The UEFA European Under-19 Championship consists of three distinct stages: the qualifying round, the elite round and the final tournament.
The qualifying round, played in autumn, is made up of 13 groups of four teams playing in one-venue mini-tournaments. The top two from each progress alongside the third-placed team with the best record against the top pair in their group.
In the elite round, played in the spring, those 27 qualifiers join the top seed, given a bye, in seven mini-tournament groups of four. The group winners then join the hosts in the finals.
The seven qualifiers plus the hosts are split into two groups of four who play each other once, with the top two progressing to the semi-finals. The winners of those ties contest the final.
Further details, including the criteria for separating teams that finish level on points in a group, or after extra time in a match, can be found in the official competition regulations.
Aymen Barkok added to his two Bundesliga goals in his debut professional season with one in last month's elite round as Germany qualified for the 2017 UEFA European Under-19 Championship.
Name: Aymen Barkok
Club: Eintracht Frankfurt
Debut: 20 November 2016 v Werder Bremen
Position: attacking midfielder
Date of birth: 21 May 1998
Preferred foot: right
They say ...
"He is an athletic player with good technique. We are confident he will take that successful next step in his young career at our club."
Bruno Hübner, Eintracht sporting director
"You can tell he has a lot of great attributes. He is a dream footballer, a great guy. If you look at his qualities, it is fair to say Frankfurt have a gem in their ranks."

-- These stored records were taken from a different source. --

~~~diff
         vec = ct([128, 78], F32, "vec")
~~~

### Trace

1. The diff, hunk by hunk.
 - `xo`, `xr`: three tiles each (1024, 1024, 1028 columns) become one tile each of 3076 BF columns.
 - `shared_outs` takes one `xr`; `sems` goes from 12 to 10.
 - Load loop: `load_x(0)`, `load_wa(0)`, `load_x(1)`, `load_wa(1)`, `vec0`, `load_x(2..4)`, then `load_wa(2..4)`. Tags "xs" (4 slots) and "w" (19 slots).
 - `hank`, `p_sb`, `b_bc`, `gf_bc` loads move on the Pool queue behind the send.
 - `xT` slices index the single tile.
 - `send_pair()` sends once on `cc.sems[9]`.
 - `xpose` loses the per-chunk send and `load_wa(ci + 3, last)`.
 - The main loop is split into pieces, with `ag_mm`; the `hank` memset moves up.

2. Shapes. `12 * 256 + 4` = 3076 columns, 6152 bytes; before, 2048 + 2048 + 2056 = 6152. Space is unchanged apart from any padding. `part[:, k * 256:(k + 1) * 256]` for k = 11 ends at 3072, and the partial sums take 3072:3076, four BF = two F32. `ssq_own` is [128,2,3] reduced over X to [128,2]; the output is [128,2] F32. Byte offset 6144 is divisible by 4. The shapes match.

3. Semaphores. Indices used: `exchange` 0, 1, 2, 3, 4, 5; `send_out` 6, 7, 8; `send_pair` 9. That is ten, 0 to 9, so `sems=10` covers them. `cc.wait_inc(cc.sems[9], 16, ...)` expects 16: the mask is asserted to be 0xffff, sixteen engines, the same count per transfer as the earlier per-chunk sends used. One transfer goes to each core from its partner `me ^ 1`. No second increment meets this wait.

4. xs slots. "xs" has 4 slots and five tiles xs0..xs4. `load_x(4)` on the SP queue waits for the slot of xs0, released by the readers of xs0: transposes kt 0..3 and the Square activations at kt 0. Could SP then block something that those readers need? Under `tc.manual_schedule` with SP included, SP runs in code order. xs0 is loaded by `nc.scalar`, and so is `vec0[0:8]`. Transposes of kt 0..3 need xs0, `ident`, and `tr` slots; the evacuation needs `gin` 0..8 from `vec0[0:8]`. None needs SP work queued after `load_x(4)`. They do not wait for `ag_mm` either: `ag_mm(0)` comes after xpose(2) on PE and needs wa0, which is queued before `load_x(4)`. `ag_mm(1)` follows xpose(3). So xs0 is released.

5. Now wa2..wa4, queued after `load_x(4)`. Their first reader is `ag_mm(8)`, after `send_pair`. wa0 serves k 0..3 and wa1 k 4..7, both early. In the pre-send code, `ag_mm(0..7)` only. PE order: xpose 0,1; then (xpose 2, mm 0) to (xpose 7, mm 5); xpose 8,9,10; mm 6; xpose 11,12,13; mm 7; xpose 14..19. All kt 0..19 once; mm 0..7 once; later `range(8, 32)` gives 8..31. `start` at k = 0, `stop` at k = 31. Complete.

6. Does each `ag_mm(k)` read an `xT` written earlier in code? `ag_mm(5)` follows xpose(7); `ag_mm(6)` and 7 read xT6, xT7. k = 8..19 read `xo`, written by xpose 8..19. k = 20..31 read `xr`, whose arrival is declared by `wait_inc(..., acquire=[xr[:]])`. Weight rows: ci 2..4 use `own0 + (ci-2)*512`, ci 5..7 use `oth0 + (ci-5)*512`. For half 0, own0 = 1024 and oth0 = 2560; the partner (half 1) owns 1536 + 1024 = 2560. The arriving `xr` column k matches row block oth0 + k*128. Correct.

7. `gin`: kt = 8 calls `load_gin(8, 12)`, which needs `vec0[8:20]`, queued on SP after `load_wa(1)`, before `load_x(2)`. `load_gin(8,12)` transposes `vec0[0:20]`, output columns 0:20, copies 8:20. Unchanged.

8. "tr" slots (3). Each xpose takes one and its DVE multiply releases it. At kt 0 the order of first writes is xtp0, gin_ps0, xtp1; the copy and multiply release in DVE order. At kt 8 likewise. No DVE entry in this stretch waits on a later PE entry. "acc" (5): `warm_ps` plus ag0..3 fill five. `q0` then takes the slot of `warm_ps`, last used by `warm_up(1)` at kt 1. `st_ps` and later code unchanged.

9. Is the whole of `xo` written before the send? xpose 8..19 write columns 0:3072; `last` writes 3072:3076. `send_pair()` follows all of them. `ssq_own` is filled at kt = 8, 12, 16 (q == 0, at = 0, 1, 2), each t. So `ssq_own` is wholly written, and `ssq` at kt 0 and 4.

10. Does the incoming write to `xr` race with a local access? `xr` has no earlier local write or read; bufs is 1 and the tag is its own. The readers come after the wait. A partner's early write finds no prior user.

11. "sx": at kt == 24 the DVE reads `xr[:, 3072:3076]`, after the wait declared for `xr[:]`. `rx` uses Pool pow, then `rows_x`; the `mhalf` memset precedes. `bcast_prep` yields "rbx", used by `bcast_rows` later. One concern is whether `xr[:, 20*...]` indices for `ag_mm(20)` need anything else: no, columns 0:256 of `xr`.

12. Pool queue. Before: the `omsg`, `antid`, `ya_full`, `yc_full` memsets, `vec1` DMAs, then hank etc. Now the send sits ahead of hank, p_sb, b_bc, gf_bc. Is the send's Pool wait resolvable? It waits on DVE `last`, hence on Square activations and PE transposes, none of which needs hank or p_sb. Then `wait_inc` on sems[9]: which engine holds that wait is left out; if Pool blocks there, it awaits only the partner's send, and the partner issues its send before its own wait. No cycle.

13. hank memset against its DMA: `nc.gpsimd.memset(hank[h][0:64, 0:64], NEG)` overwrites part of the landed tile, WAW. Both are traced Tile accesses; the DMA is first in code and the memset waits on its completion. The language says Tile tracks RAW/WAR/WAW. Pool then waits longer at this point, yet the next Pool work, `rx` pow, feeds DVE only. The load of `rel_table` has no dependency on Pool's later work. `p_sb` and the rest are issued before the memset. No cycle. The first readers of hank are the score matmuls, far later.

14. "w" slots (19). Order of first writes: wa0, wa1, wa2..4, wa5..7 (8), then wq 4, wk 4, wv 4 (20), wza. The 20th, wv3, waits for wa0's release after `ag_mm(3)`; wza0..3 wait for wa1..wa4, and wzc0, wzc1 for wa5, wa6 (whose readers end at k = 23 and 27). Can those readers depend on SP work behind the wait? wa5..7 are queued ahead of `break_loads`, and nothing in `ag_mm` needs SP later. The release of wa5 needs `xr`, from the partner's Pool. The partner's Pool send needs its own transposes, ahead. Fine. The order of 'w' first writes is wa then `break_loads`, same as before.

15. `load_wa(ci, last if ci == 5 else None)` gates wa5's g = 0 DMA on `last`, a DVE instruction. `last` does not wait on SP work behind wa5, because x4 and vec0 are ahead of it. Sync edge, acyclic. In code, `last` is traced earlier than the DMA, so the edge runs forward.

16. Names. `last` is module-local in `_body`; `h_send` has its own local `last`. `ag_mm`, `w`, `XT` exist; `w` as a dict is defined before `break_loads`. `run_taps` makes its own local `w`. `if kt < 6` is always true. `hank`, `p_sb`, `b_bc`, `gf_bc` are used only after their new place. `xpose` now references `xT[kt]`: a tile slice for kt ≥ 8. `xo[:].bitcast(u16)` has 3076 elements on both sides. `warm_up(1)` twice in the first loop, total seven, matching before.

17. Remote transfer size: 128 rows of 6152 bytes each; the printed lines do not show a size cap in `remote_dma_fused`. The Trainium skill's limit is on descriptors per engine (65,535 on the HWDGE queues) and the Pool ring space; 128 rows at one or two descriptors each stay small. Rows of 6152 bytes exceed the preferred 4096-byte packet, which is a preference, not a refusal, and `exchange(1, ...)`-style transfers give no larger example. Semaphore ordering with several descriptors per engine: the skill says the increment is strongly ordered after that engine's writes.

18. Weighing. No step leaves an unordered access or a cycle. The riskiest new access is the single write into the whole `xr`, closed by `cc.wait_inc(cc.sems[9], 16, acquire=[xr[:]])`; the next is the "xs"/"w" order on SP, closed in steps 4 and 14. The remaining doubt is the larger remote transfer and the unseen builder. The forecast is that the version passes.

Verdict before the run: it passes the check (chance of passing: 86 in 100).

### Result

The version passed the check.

Niko Kovac, Eintracht coach
Born and bred in Frankfurt, Barkok shared mini-pitches with Liverpool and Germany midfielder Emre Can during his boyhood. He spent two years of his junior career at Eintracht's regional rivals Kickers Offenbach before returning, aged 15, to his home city.
A severe knee injury at the age of 17 proved only a temporary setback. Having featured for Germany's Under-16 and U17 teams, he made his debut for the U19s last month, opening his goalscoring account in his second outing, a 2-0 elite round win against Serbia.
Playing style ...
Quick, direct and a good dribbler, Barkok has all the attributes required to excel in an attacking midfield role. He has also learned to shift gears, adding guile and creativity to his game.
Shades of ...
The way he glides past opponents reminds Eintracht fans of Jay-Jay Okocha, who was a favourite at the club in the 1990s. A more contemporary comparison would be to Schalke midfielder Leon Goretzka.
Eureka moment ...
Barkok had what certainly qualifies as a dream debut, hitting a 90th-minute winner away to Werder Bremen in November after coming off the bench with a quarter of an hour remaining. Exactly a month later he scored and provided an assist in a 3-0 derby victory over Mainz.
Best-case scenario ...
His youth coaches say Barkok had a tendency to be sloppy in training, but one day he flipped the switch. If he can maintain that eagerness to learn, Frankfurt could be a solid stepping stone towards greater things. His aerial power and defensive awareness need to improve, yet he is going in the right direction. And on the off-chance his career in football does not work out, Barkok is attending machine engineering classes whenever his schedule allows.
He says ...
"A dream has come true for me. To become a professional footballer at the age of 18 is amazing. I accept it won't be easy, but I will do everything in my power to create positive headlines."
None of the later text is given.